The progression of each expansion is a full-length JRPG, in the 30-60 hour range depending how much you gently caress around and how fast of a reader you are. If you skip cutscenes it's probably half as long, though I'd really recommend just playing another game if you don't care about the story at all. In that 30-60 hour period, there will be 10ish pieces of group content in the expansions. More like 15 or so in ARR, since it has a higher dungeon density. The story in between expansions tends to have higher group content density, but still probably only one mandatory piece every few hours--but with a metric shitton of optional content you can do at any time once you finish the MSQ through level 50/60/70.

If your friend is really enjoying the game and you're just trying to make it work, you probably can. But it really sounds like you yourself want something that this game isn't.

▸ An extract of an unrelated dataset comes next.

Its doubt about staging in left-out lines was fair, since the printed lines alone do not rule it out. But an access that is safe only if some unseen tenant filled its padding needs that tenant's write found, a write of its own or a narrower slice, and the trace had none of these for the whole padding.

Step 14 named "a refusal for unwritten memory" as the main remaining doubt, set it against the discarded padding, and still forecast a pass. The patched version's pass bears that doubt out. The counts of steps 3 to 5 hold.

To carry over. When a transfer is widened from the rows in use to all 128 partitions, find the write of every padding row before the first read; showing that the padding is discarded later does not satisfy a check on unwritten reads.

Okay that doesn't sound great lol. It's the other way around actually, I'm the one watching the cutscenes :D My friend is very mechanics focused, no time for story. I'm not against story, I don't bother much with it in WoW but that's more down to the quality than anything else, and if a game has an expressly story-driven focus I will try and engage with it in the way it's meant to be. I knew coming in that FF14 was much more story-focussed than WoW or other MMOs and I thought I was reasonably prepared for that. I still intend to give it a fair shot and I'm not hating it so far, but to be honest I think my reasons for coming to FF are similar to many other recent WoW converts in that it's not about FF really at all, but just out of a lack of options. WoW is absolutely in the toilet with no signs of ever recovering, and FF seems to be the only game out there that could call itself a competitor. I'd partly put off trying it because I'm not really a big FF fan and I don't really like the whole FF aesthetic, but I have enjoyed some FF games, in part due to their interesting battle systems. So far I guess I can't be that surprised that it feels kinda like a budget FF game but with a slightly janky action-MMO battle system instead. But I have heard over and over again from people I trust that it contains some of the best challenging high end group MMO content in the world, and a pretty good story. I confess I'm not really seeing either of those things yet but I didn't expect to this early into the game, I'm just surprised by how hard it has shied away from utilising some of the amazing upside of the genre. I fell in love with MMOs back around the turn of the millennium precisely because of the limitless potential they seemed to offer by giving players genuine freedom and agency in a living, breathing world. I accept that modern MMOs have dialled back a lot on some of that ambition in order to please a mass-market, and probably in many cases for the better. But right now I don't feel like I'm playing an MMO at all, I feel like I'm playing a thoroughly mediocre single player game where I can just happen to everyone else's player characters running and jumping and dancing around me, and I just don't understand how that is serving anyone.

Hellioning
Jun 27, 2008

If you're looking for a more freeform Ultima-esque MMO, no, this is very much not it.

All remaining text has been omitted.